Data Science Lab

The Data Science Lab is located in the Department of Management Sciences and is directed by Lukasz Golab.

The long-term research agenda of the Data Science Lab is to develop new algorithms and software tools for data management and mining, and to use them for social good.  See Lukasz’s website for a list of publications.  See below for some recent projects.

Data science for social good:

Data analytics for a sustainable future

As concerns over climate change arise, we must seek new ways to ensure a sustainable future, in which resources such as water and energy are used responsibly and greenhouse gas emissions are reduced.  The following projects explore various ways to leverage big data for sustainability.

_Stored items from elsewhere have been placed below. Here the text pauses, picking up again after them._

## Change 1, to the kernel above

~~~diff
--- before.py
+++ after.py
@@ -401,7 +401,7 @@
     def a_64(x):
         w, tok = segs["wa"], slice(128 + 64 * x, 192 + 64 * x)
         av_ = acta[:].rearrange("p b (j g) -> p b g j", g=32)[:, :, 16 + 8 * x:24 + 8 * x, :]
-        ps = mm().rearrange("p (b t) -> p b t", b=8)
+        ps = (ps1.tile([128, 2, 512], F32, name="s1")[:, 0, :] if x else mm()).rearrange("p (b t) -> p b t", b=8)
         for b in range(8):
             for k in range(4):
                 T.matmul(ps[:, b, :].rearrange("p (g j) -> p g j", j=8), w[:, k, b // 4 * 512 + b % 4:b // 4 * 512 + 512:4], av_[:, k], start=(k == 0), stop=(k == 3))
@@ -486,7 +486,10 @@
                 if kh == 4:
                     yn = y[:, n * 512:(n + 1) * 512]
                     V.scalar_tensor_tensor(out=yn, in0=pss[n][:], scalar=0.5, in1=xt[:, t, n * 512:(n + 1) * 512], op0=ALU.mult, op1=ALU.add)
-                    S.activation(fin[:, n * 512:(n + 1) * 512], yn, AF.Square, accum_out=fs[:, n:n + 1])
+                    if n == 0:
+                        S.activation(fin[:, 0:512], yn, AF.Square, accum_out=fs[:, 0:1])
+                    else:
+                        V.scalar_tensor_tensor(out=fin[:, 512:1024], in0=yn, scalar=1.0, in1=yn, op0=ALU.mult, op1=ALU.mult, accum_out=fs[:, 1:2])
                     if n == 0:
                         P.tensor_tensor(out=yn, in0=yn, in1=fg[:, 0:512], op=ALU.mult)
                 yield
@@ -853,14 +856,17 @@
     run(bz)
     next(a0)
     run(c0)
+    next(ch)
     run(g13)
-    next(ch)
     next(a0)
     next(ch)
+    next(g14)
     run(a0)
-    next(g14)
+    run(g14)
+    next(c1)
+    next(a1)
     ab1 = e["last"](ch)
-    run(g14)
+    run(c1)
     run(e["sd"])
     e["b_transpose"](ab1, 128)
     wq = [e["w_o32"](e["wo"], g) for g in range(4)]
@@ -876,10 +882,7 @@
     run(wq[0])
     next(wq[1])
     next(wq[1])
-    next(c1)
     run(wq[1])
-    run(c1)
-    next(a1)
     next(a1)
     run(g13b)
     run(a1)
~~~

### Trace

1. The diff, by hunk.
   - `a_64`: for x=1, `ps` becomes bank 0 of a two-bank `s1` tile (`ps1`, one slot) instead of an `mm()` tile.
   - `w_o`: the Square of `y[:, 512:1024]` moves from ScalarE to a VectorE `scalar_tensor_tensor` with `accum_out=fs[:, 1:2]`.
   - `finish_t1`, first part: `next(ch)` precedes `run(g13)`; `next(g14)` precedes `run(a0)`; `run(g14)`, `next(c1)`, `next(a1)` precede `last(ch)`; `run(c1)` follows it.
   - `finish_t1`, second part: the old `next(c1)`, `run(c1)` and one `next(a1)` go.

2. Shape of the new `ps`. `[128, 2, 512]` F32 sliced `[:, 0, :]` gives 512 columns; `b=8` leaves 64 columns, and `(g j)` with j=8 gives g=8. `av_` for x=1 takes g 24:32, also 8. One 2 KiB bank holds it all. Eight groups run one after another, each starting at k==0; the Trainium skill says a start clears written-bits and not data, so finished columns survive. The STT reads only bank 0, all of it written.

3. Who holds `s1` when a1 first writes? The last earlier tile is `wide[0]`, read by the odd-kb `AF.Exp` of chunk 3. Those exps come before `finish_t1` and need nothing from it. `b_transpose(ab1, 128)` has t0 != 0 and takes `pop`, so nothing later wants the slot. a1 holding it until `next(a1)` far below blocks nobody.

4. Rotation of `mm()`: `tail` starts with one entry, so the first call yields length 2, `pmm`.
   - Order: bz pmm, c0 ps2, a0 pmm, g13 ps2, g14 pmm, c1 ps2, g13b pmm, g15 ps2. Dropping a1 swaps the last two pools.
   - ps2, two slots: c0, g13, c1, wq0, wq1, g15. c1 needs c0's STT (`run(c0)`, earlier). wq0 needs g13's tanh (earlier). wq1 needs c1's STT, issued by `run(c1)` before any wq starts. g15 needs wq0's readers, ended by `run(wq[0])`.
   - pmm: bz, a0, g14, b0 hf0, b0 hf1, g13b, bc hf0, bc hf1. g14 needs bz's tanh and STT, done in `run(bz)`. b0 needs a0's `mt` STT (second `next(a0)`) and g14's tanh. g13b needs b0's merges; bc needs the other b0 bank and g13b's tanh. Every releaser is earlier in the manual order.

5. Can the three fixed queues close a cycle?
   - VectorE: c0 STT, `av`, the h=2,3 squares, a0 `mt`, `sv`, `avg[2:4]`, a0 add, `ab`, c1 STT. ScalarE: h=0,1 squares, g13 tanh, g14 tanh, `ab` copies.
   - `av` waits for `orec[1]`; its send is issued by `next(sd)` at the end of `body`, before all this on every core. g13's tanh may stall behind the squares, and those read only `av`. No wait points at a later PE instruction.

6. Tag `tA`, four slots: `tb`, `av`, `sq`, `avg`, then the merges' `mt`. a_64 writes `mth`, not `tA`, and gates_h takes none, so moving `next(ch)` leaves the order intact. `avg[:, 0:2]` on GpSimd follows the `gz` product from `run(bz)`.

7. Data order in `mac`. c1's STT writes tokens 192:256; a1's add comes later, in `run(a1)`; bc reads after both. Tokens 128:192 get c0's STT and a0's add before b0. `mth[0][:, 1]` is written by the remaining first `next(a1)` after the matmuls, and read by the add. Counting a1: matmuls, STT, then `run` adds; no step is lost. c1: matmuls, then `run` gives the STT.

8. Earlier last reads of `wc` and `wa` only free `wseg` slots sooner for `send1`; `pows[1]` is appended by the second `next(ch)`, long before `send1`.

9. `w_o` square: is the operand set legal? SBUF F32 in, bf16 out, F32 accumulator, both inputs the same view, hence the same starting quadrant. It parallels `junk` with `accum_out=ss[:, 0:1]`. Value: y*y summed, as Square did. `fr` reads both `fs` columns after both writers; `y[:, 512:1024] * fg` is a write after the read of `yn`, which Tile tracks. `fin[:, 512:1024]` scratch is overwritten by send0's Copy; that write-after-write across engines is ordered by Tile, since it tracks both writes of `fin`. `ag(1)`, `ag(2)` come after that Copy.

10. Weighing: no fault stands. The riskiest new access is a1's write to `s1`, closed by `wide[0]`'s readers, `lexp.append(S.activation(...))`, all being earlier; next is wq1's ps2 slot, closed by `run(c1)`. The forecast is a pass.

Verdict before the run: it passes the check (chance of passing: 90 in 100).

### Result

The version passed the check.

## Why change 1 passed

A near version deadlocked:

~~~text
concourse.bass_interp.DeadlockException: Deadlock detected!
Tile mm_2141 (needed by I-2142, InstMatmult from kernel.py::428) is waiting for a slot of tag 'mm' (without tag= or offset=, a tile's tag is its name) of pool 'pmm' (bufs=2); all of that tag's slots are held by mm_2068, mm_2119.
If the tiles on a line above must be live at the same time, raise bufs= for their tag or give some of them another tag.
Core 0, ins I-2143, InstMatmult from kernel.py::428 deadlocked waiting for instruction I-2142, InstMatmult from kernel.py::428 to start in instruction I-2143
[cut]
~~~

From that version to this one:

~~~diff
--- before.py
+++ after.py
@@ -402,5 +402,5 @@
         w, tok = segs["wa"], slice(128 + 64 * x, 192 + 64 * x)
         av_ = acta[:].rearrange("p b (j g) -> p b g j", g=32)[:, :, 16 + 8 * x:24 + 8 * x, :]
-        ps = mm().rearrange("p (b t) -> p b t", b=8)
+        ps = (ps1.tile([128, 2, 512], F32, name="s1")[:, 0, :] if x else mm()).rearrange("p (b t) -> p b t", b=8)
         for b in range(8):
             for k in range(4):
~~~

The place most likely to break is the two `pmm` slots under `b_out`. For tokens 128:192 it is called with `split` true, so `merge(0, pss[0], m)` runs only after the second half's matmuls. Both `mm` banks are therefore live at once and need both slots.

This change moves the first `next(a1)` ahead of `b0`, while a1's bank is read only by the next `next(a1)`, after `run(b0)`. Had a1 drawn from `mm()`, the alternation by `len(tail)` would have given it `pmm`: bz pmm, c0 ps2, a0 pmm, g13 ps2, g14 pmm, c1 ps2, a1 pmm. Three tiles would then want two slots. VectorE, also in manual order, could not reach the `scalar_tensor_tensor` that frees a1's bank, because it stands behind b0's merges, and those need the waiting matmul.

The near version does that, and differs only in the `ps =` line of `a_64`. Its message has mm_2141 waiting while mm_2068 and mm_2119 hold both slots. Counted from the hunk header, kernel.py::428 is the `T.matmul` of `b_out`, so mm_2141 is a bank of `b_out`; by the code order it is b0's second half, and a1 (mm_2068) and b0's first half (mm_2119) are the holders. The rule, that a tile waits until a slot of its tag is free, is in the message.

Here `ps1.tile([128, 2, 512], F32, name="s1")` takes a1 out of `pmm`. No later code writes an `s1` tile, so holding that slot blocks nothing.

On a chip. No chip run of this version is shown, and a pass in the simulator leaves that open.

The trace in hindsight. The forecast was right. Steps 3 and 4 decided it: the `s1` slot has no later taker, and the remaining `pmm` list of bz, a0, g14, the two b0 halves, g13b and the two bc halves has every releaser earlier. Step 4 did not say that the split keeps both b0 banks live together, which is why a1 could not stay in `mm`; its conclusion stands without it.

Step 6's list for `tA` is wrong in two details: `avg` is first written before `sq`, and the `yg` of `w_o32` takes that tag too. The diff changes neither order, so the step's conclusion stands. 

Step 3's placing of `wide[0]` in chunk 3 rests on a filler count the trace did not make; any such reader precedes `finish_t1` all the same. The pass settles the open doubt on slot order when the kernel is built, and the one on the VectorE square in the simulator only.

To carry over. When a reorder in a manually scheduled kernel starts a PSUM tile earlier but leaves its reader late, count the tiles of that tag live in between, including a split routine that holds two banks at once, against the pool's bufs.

Smart meter data analytics

Smart meters are being deployed worldwide.  The operational advantage of smart meters is their ability to automatically collect fine-grained consumption data, enabling accurate billing without needing to send workers for manual reads. Additionally, smart meters allow utility providers to charge different prices at different hours of the day, and smart meter data can be mined to provide actionable insight for consumers, utility providers and policymakers.

Is time of use pricing effective?

Under time of use pricing, consumers pay different electricity prices throughout the day. For example, in Ontario, on summer weekdays, one kilowatt-hour of electricity costs 7.7 cents from 7 pm to 7 am, and 15.7 cents from noon to 5 pm. The price difference is meant to give residential customers an incentive to use less electricity during peak-demand times.  In this project, we wanted to find out whether time of use pricing was able to reduce peak demand.  This might sound simple: just compare electricity consumption data before and after the introduction of time of use pricing. However, weather changes from year to year, affecting how much people use fans, air conditioners, furnaces and space heaters.  Thus, we need a methodology to account for these confounding variables. We developed such a methodology and applied it to a large smart meter dataset from southern Ontario.  We found that time-of-use pricing reduced summer on-peak demand, but only by about 2.5 percent.

For more information:

R. Miller, L. Golab, C. Rosenberg, Modelling Weather Effects for Impact Analysis of Residential Time-of-Use Electricity PricingEnergy Policy 105 (2017) 534-546

Smart meter analytics systems

In this project, we developed SMAS, an open-source system for mining smart meter data.  We implemented SMAS using a PostgreSQL database and the MADLib machine learning toolkit.  SMAS can extract daily usage profiles and characterize the effect of temperature on consumption.  We also designed an open-source benchmark for smart meter analytics which includes implementations of common tasks in PostgreSQL, Matlab, MapReduce and Spark.

For more information:

X. Liu, L. Golab, W. Golab, I. Ilyas, S. Jin, Smart Meter Data Analytics: Systems, Algorithms and BenchmarkingTODS 42(1): 2:1-2:39, 2017 

X. Liu, L. Golab, I. Ilyas, SMAS: A Smart Meter Data Analytics SystemICDE 2015, 1476-1479

Data analytics for sustainable transportation

The Waterloo WeBike project 

Motivated by the environmental, public health, ecological and carbon-footprint issues associated with gasoline-powered automobiles, researchers, governments, and society as a whole have been engaged in a search for viable alternatives. Electric bicycles (e-bikes), which are propelled by a combination of pedaling and battery-powered electric motors, are a promising alternative to automobile transportation. Their primary advantages include lower purchase and operating costs compared to cars, ability to travel longer distances and with less physical effort compared to traditional bicycles, and zero emissions during operation.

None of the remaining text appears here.